→ **Assignment**:
Of the lines in the data below, write out exactly those from the one holding "# ... lines 374 to 385 stand in the diff" through the one holding "in_=c_sb[:, i, :], in_offset=None).then_inc(scattered, 16)", both included.
═════ Data in this exercise
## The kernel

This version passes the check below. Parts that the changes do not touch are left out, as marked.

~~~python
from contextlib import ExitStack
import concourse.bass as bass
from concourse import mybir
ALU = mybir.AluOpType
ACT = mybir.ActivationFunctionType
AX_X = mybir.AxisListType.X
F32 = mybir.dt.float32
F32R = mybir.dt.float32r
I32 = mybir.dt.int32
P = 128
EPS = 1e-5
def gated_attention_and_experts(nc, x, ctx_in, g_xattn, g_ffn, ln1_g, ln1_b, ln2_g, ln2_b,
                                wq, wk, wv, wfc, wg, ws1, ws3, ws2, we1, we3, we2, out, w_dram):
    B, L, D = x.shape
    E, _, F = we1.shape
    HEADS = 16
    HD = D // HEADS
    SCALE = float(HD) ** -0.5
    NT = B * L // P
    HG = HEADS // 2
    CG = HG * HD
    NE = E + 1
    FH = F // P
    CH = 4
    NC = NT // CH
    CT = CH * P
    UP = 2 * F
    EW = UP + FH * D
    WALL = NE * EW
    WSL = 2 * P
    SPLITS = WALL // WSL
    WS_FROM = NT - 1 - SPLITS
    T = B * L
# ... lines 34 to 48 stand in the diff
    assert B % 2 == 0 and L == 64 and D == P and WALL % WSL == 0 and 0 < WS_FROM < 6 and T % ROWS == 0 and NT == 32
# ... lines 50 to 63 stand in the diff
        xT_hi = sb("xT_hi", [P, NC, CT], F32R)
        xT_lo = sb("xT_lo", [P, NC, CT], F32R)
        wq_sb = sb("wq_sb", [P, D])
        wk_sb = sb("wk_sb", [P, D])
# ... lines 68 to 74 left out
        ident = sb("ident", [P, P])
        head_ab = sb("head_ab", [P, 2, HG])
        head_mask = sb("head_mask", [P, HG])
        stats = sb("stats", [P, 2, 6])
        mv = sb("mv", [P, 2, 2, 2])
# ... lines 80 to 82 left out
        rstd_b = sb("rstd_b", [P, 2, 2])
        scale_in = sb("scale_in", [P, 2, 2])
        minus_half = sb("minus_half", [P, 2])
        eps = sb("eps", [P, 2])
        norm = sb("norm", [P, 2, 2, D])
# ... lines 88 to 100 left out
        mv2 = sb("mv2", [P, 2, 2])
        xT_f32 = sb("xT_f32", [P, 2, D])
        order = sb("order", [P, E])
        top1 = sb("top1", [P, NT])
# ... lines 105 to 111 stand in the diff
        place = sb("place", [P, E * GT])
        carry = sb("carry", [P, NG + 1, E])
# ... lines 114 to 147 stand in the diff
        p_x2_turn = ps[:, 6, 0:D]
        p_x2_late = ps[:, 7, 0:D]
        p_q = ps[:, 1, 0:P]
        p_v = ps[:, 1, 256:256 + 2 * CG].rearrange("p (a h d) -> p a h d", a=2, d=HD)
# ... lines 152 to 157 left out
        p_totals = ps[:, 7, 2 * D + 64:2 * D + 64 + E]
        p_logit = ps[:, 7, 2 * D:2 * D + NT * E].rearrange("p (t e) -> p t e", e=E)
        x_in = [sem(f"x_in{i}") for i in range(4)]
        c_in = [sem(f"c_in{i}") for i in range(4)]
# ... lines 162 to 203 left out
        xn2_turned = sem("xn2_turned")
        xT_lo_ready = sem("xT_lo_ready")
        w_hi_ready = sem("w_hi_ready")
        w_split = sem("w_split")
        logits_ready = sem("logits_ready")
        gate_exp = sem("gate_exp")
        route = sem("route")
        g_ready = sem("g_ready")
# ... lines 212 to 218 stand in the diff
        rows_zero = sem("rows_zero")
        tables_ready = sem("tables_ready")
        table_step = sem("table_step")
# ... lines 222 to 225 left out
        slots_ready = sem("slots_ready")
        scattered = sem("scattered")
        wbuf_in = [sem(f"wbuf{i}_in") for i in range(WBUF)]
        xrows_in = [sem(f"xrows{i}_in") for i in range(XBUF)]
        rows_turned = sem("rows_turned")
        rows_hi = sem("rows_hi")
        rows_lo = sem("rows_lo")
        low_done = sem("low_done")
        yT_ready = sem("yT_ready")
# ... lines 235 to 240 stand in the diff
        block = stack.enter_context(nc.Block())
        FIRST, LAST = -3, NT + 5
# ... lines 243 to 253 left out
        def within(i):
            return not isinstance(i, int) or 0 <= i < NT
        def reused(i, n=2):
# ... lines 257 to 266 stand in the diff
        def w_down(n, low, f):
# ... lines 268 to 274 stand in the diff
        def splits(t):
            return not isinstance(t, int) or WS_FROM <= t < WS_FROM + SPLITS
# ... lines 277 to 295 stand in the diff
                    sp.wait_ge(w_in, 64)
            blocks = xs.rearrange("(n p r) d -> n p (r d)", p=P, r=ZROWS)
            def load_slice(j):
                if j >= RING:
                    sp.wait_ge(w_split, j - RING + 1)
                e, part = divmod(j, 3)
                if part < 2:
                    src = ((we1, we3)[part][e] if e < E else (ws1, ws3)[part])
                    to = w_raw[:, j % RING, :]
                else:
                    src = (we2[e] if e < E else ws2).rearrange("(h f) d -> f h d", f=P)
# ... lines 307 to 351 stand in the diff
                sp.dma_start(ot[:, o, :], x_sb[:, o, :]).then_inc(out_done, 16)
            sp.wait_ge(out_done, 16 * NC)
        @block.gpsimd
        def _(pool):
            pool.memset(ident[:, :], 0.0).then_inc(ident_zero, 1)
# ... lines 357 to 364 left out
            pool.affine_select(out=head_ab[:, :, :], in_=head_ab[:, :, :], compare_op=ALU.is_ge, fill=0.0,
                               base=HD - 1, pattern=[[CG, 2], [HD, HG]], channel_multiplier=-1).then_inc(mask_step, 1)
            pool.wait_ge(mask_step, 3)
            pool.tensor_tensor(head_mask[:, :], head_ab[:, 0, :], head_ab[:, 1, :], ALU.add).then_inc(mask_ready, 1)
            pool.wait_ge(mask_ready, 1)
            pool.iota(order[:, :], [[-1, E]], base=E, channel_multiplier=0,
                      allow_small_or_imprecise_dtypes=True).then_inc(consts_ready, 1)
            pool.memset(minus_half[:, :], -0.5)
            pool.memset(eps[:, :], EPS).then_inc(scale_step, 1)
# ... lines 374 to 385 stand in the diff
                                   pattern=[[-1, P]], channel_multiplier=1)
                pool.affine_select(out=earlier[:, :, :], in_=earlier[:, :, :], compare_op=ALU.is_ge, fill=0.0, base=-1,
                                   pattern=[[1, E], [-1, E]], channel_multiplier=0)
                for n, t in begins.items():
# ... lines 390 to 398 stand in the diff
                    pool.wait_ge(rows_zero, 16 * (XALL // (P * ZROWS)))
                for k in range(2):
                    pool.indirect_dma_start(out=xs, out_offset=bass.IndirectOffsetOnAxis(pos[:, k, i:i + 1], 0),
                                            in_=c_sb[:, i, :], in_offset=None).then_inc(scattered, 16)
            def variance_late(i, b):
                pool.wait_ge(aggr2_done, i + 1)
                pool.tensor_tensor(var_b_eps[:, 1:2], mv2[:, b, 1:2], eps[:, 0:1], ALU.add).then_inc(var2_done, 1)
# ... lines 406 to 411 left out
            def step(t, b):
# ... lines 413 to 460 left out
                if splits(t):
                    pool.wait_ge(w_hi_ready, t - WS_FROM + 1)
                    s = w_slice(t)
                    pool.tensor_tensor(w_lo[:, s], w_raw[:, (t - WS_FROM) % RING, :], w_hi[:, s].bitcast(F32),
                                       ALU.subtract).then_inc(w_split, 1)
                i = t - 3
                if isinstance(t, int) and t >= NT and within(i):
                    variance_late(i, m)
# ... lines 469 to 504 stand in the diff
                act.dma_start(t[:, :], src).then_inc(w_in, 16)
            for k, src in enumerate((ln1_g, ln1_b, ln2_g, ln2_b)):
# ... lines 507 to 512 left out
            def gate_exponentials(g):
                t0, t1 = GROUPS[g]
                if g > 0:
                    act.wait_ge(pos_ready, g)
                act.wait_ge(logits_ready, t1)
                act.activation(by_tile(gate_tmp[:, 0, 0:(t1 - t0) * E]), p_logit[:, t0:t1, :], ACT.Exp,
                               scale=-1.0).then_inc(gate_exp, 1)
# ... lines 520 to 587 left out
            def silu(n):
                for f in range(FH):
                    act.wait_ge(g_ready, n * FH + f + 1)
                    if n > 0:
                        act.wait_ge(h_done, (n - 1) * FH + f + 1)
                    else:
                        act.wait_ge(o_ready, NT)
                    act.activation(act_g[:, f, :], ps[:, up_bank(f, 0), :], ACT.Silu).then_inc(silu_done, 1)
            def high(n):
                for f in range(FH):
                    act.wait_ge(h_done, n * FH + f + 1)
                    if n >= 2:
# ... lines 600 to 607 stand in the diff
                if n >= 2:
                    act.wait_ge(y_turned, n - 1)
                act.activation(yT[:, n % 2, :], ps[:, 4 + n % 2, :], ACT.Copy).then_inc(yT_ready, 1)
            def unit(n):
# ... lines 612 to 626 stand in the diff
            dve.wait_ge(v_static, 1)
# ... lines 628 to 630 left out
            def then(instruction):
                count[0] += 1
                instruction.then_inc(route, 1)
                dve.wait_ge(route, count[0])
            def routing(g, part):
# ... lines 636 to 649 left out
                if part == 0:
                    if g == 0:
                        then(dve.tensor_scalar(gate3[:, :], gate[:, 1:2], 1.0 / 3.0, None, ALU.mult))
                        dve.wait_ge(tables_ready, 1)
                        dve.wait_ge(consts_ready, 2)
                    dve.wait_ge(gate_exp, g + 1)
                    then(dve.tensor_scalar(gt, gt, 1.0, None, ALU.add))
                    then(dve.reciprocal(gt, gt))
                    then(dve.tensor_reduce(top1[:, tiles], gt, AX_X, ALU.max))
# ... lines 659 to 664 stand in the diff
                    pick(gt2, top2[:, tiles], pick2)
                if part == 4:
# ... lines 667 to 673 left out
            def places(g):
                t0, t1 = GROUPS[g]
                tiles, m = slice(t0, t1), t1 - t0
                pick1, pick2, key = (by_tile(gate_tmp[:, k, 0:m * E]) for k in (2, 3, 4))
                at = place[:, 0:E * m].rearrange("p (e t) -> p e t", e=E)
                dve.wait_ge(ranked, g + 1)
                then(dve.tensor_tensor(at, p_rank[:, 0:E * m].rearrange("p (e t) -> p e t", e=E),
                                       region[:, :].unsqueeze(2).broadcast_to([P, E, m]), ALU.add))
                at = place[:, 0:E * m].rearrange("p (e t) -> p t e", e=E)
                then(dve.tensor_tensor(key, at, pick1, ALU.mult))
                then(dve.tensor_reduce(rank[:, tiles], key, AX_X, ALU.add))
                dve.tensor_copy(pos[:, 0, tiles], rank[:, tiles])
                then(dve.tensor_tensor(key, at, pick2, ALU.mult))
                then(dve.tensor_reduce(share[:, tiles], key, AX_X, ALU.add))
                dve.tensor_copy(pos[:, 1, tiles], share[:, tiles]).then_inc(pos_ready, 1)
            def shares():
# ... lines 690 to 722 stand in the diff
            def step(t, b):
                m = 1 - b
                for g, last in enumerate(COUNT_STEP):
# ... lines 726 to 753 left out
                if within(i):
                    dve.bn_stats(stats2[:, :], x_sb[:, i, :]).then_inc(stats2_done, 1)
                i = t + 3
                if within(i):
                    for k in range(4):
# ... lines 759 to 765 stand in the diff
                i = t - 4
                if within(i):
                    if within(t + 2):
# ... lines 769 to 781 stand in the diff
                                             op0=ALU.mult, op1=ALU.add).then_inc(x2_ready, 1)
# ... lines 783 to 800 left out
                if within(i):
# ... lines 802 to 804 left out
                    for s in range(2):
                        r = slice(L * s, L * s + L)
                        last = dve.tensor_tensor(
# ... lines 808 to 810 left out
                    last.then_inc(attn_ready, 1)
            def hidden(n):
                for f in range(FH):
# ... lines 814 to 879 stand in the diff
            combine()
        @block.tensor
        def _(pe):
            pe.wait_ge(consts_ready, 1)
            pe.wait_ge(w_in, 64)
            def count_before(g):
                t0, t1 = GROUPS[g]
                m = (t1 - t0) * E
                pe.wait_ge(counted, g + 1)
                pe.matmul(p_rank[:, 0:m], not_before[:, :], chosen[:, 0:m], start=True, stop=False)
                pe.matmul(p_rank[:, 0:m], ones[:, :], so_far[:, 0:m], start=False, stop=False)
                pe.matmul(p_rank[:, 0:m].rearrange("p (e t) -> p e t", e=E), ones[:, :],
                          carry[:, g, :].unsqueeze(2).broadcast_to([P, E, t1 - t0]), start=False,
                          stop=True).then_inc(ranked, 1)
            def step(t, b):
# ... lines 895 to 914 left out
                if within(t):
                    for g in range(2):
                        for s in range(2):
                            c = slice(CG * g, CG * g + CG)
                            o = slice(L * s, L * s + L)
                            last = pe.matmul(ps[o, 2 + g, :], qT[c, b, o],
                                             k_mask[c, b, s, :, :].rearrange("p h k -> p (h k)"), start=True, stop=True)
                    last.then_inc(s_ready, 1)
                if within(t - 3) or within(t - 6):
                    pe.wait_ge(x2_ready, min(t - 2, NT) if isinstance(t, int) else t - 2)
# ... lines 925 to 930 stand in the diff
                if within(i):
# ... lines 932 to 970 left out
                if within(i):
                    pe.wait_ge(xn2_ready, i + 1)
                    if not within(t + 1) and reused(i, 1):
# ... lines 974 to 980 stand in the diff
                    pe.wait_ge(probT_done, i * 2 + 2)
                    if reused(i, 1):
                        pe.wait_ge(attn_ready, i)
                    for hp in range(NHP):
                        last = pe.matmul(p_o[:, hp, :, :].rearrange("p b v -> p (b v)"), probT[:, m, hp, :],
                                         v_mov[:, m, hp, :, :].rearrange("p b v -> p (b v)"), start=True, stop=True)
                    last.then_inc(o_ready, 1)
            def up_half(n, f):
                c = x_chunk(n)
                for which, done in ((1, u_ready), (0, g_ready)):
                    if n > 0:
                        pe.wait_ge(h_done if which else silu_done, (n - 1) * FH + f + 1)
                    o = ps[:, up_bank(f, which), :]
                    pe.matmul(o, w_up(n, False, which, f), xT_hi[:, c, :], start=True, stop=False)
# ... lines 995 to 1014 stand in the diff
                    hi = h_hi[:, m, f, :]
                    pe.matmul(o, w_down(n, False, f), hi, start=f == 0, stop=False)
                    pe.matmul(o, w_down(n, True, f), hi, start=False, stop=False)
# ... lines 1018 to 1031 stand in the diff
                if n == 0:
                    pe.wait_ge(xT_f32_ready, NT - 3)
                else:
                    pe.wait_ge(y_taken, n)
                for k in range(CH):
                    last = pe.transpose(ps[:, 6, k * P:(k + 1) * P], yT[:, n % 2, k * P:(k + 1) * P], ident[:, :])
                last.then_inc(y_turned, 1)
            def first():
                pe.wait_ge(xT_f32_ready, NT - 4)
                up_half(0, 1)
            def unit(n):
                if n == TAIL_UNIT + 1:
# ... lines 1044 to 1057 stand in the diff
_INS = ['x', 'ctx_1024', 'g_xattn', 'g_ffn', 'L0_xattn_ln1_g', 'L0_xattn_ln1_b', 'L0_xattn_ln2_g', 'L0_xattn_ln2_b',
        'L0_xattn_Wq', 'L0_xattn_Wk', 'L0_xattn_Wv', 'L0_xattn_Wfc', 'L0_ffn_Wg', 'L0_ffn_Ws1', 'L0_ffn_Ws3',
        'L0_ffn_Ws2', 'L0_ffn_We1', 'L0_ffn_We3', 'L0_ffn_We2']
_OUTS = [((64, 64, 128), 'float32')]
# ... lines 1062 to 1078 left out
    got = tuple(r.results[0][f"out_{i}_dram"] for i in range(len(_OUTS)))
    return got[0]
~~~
══════════
→ **Solution for this exercise**:
# ... lines 374 to 385 stand in the diff
                                   pattern=[[-1, P]], channel_multiplier=1)
                pool.affine_select(out=earlier[:, :, :], in_=earlier[:, :, :], compare_op=ALU.is_ge, fill=0.0, base=-1,
                                   pattern=[[1, E], [-1, E]], channel_multiplier=0)
                for n, t in begins.items():
# ... lines 390 to 398 stand in the diff
                    pool.wait_ge(rows_zero, 16 * (XALL // (P * ZROWS)))
                for k in range(2):
                    pool.indirect_dma_start(out=xs, out_offset=bass.IndirectOffsetOnAxis(pos[:, k, i:i + 1], 0),
                                            in_=c_sb[:, i, :], in_offset=None).then_inc(scattered, 16)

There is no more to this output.